Supplied material Start Marker

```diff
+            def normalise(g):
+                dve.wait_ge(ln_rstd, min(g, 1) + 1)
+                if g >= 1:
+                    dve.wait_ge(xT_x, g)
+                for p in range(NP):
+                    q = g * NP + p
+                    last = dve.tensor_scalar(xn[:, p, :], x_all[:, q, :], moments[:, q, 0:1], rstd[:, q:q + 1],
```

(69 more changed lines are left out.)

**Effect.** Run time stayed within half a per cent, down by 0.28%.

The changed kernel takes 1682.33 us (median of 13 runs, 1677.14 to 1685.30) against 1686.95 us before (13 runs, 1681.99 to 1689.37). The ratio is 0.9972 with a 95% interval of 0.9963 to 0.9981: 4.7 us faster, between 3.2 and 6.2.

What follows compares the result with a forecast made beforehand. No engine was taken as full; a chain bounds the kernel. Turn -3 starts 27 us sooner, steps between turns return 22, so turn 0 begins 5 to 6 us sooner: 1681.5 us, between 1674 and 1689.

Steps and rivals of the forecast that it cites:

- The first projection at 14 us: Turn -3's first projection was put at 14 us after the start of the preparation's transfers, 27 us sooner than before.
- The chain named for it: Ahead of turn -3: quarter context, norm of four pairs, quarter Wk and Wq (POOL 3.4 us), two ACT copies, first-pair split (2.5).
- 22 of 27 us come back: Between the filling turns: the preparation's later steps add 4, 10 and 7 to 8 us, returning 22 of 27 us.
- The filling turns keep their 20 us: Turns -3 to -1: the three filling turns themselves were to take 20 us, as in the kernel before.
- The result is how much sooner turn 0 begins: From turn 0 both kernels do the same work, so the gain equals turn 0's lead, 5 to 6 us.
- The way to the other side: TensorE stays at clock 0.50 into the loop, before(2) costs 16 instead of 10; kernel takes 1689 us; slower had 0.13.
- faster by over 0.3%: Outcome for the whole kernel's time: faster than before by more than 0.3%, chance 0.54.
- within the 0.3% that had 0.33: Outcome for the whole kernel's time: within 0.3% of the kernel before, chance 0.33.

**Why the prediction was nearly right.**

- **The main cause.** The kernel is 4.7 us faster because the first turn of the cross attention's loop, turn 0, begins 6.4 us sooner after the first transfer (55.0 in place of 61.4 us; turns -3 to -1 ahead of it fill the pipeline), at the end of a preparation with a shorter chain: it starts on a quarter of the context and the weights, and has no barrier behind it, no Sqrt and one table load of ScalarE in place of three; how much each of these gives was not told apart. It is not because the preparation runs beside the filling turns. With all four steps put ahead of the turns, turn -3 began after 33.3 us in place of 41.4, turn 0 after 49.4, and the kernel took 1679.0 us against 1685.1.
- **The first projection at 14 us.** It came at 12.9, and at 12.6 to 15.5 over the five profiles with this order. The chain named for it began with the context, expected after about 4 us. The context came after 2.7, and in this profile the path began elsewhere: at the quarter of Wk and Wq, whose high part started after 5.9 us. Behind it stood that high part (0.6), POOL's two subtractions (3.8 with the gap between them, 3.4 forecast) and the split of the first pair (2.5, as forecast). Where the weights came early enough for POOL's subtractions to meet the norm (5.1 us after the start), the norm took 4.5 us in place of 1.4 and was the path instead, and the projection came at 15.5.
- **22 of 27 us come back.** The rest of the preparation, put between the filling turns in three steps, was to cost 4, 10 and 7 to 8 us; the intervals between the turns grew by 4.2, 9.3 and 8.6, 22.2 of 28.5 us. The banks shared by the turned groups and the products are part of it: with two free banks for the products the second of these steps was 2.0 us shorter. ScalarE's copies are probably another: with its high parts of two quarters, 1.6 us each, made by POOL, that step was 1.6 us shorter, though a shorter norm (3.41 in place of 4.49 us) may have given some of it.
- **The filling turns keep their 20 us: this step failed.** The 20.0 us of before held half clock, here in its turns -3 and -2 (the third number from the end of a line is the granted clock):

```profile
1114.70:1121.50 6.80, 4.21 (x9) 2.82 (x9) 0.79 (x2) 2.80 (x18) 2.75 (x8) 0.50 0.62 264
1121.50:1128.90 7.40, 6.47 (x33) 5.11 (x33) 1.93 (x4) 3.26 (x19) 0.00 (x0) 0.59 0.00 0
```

Supplied material End Marker

### The task
The records above must be retyped in full. Keep each one exactly as it is.

### Answer for this exercise
```diff
+            def normalise(g):
+                dve.wait_ge(ln_rstd, min(g, 1) + 1)
+                if g >= 1:
+                    dve.wait_ge(xT_x, g)
+                for p in range(NP):
+                    q = g * NP + p
+                    last = dve.tensor_scalar(xn[:, p, :], x_all[:, q, :], moments[:, q, 0:1], rstd[:, q:q + 1],
```

(69 more changed lines are left out.)

**Effect.** Run time stayed within half a per cent, down by 0.28%.

The changed kernel takes 1682.33 us (median of 13 runs, 1677.14 to 1685.30) against 1686.95 us before (13 runs, 1681.99 to 1689.37). The ratio is 0.9972 with a 95% interval of 0.9963 to 0.9981: 4.7 us faster, between 3.2 and 6.2.

What follows compares the result with a forecast made beforehand. No engine was taken as full; a chain bounds the kernel. Turn -3 starts 27 us sooner, steps between turns return 22, so turn 0 begins 5 to 6 us sooner: 1681.5 us, between 1674 and 1689.

Steps and rivals of the forecast that it cites:

- The first projection at 14 us: Turn -3's first projection was put at 14 us after the start of the preparation's transfers, 27 us sooner than before.
- The chain named for it: Ahead of turn -3: quarter context, norm of four pairs, quarter Wk and Wq (POOL 3.4 us), two ACT copies, first-pair split (2.5).
- 22 of 27 us come back: Between the filling turns: the preparation's later steps add 4, 10 and 7 to 8 us, returning 22 of 27 us.
- The filling turns keep their 20 us: Turns -3 to -1: the three filling turns themselves were to take 20 us, as in the kernel before.
- The result is how much sooner turn 0 begins: From turn 0 both kernels do the same work, so the gain equals turn 0's lead, 5 to 6 us.
- The way to the other side: TensorE stays at clock 0.50 into the loop, before(2) costs 16 instead of 10; kernel takes 1689 us; slower had 0.13.
- faster by over 0.3%: Outcome for the whole kernel's time: faster than before by more than 0.3%, chance 0.54.
- within the 0.3% that had 0.33: Outcome for the whole kernel's time: within 0.3% of the kernel before, chance 0.33.

**Why the prediction was nearly right.**

- **The main cause.** The kernel is 4.7 us faster because the first turn of the cross attention's loop, turn 0, begins 6.4 us sooner after the first transfer (55.0 in place of 61.4 us; turns -3 to -1 ahead of it fill the pipeline), at the end of a preparation with a shorter chain: it starts on a quarter of the context and the weights, and has no barrier behind it, no Sqrt and one table load of ScalarE in place of three; how much each of these gives was not told apart. It is not because the preparation runs beside the filling turns. With all four steps put ahead of the turns, turn -3 began after 33.3 us in place of 41.4, turn 0 after 49.4, and the kernel took 1679.0 us against 1685.1.
- **The first projection at 14 us.** It came at 12.9, and at 12.6 to 15.5 over the five profiles with this order. The chain named for it began with the context, expected after about 4 us. The context came after 2.7, and in this profile the path began elsewhere: at the quarter of Wk and Wq, whose high part started after 5.9 us. Behind it stood that high part (0.6), POOL's two subtractions (3.8 with the gap between them, 3.4 forecast) and the split of the first pair (2.5, as forecast). Where the weights came early enough for POOL's subtractions to meet the norm (5.1 us after the start), the norm took 4.5 us in place of 1.4 and was the path instead, and the projection came at 15.5.
- **22 of 27 us come back.** The rest of the preparation, put between the filling turns in three steps, was to cost 4, 10 and 7 to 8 us; the intervals between the turns grew by 4.2, 9.3 and 8.6, 22.2 of 28.5 us. The banks shared by the turned groups and the products are part of it: with two free banks for the products the second of these steps was 2.0 us shorter. ScalarE's copies are probably another: with its high parts of two quarters, 1.6 us each, made by POOL, that step was 1.6 us shorter, though a shorter norm (3.41 in place of 4.49 us) may have given some of it.
- **The filling turns keep their 20 us: this step failed.** The 20.0 us of before held half clock, here in its turns -3 and -2 (the third number from the end of a line is the granted clock):

```profile
1114.70:1121.50 6.80, 4.21 (x9) 2.82 (x9) 0.79 (x2) 2.80 (x18) 2.75 (x8) 0.50 0.62 264
1121.50:1128.90 7.40, 6.47 (x33) 5.11 (x33) 1.93 (x4) 3.26 (x19) 0.00 (x0) 0.59 0.00 0
```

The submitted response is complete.